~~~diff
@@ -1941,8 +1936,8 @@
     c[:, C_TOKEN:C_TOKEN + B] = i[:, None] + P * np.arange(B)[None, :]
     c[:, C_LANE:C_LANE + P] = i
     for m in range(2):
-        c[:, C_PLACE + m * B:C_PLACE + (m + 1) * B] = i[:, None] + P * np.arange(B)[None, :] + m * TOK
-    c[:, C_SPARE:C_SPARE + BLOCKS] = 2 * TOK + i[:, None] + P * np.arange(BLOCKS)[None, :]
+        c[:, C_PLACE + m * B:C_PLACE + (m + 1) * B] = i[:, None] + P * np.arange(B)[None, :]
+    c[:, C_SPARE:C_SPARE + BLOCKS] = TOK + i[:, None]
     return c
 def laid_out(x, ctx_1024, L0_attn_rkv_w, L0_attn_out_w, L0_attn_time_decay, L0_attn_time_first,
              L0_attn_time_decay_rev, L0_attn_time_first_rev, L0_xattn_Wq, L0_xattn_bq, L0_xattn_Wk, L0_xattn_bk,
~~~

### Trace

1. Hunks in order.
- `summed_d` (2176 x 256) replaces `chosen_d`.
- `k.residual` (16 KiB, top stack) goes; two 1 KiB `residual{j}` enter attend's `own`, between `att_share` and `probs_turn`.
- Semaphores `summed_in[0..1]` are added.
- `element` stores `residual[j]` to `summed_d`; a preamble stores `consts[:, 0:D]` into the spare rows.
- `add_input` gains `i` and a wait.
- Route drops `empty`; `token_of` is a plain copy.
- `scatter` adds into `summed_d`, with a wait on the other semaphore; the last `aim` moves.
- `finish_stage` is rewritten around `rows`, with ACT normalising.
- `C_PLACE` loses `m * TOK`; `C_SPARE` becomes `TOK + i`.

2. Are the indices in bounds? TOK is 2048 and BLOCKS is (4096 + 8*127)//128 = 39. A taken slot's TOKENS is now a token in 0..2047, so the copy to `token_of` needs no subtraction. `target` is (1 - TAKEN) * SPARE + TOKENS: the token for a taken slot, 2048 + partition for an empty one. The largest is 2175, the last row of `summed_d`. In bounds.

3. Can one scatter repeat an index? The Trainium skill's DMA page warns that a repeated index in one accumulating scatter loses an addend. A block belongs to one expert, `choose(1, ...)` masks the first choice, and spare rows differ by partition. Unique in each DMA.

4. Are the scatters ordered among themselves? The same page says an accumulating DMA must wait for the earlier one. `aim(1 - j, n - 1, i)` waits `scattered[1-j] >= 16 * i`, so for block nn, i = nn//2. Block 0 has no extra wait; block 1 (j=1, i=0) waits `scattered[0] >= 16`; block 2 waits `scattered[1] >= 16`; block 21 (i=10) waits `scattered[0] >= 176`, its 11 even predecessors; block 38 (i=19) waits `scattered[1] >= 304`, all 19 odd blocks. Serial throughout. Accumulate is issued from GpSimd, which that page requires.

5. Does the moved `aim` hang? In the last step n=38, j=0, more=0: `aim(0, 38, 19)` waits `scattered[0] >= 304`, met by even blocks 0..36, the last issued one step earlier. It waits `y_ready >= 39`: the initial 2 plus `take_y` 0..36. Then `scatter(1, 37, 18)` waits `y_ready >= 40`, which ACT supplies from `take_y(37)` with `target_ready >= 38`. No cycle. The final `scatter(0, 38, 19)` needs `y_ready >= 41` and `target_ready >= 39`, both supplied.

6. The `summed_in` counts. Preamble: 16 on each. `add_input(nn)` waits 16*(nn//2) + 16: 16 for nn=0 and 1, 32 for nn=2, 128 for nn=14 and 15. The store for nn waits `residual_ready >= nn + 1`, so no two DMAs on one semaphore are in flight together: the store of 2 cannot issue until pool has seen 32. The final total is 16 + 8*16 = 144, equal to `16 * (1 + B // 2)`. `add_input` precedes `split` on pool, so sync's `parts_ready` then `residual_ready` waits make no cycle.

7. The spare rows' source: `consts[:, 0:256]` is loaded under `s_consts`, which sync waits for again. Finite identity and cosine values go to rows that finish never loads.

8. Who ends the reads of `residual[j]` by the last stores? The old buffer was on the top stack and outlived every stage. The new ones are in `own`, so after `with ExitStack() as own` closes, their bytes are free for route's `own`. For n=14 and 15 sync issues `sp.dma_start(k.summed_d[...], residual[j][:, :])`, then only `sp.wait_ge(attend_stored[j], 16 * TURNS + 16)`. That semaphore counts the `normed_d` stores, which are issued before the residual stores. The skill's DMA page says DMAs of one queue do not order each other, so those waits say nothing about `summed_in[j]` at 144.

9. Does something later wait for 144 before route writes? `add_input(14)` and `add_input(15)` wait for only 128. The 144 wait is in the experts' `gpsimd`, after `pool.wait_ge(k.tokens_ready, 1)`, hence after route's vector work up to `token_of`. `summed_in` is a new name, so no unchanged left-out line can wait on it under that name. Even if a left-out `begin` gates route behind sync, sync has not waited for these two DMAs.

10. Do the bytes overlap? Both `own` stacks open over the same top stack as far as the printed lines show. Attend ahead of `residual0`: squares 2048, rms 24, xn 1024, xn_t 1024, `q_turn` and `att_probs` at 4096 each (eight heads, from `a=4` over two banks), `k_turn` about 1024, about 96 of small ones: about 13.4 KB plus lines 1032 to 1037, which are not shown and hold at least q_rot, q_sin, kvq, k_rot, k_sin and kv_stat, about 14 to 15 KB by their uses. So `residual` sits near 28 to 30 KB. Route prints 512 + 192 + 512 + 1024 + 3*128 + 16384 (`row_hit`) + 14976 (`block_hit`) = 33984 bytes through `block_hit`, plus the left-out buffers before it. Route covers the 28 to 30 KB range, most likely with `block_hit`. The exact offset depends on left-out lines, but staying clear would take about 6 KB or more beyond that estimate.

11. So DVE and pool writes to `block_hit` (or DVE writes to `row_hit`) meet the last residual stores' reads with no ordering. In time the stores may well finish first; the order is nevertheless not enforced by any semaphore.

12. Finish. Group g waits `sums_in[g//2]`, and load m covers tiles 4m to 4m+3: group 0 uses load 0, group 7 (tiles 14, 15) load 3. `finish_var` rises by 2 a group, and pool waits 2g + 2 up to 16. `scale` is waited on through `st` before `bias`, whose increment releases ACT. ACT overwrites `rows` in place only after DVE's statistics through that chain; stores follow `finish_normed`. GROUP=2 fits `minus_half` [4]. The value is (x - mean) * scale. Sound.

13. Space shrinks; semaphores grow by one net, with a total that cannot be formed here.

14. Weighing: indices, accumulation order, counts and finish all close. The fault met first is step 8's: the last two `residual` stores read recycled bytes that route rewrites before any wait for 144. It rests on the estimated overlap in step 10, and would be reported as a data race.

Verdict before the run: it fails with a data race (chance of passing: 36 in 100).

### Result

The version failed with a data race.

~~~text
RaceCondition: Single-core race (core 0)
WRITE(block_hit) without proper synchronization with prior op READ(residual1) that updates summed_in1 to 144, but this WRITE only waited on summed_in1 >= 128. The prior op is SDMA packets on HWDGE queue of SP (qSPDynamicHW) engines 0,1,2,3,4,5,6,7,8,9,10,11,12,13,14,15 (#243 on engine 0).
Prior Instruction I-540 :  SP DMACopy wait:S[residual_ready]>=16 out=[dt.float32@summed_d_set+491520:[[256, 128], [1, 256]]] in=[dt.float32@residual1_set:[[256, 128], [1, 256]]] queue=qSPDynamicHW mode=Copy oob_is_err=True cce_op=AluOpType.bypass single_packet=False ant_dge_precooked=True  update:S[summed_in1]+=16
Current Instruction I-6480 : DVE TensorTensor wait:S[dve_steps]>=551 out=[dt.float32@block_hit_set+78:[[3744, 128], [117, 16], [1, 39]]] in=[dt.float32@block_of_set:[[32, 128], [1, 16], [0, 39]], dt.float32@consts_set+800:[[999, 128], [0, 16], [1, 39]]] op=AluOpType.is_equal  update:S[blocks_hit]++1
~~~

• [Description of the task]
Beginning with the very first line of the records above, please retype each line through the one that has "(16 KiB, top", and add nothing.

• [The answer]
~~~diff
@@ -1941,8 +1936,8 @@
     c[:, C_TOKEN:C_TOKEN + B] = i[:, None] + P * np.arange(B)[None, :]
     c[:, C_LANE:C_LANE + P] = i
     for m in range(2):
-        c[:, C_PLACE + m * B:C_PLACE + (m + 1) * B] = i[:, None] + P * np.arange(B)[None, :] + m * TOK
-    c[:, C_SPARE:C_SPARE + BLOCKS] = 2 * TOK + i[:, None] + P * np.arange(BLOCKS)[None, :]
+        c[:, C_PLACE + m * B:C_PLACE + (m + 1) * B] = i[:, None] + P * np.arange(B)[None, :]
+    c[:, C_SPARE:C_SPARE + BLOCKS] = TOK + i[:, None]
     return c
 def laid_out(x, ctx_1024, L0_attn_rkv_w, L0_attn_out_w, L0_attn_time_decay, L0_attn_time_first,
              L0_attn_time_decay_rev, L0_attn_time_first_rev, L0_xattn_Wq, L0_xattn_bq, L0_xattn_Wk, L0_xattn_bk,
~~~

### Trace

1. Hunks in order.
- `summed_d` (2176 x 256) replaces `chosen_d`.
- `k.residual` (16 KiB, top stack) goes; two 1 KiB `residual{j}` enter attend's `own`, between `att_share` and `probs_turn`.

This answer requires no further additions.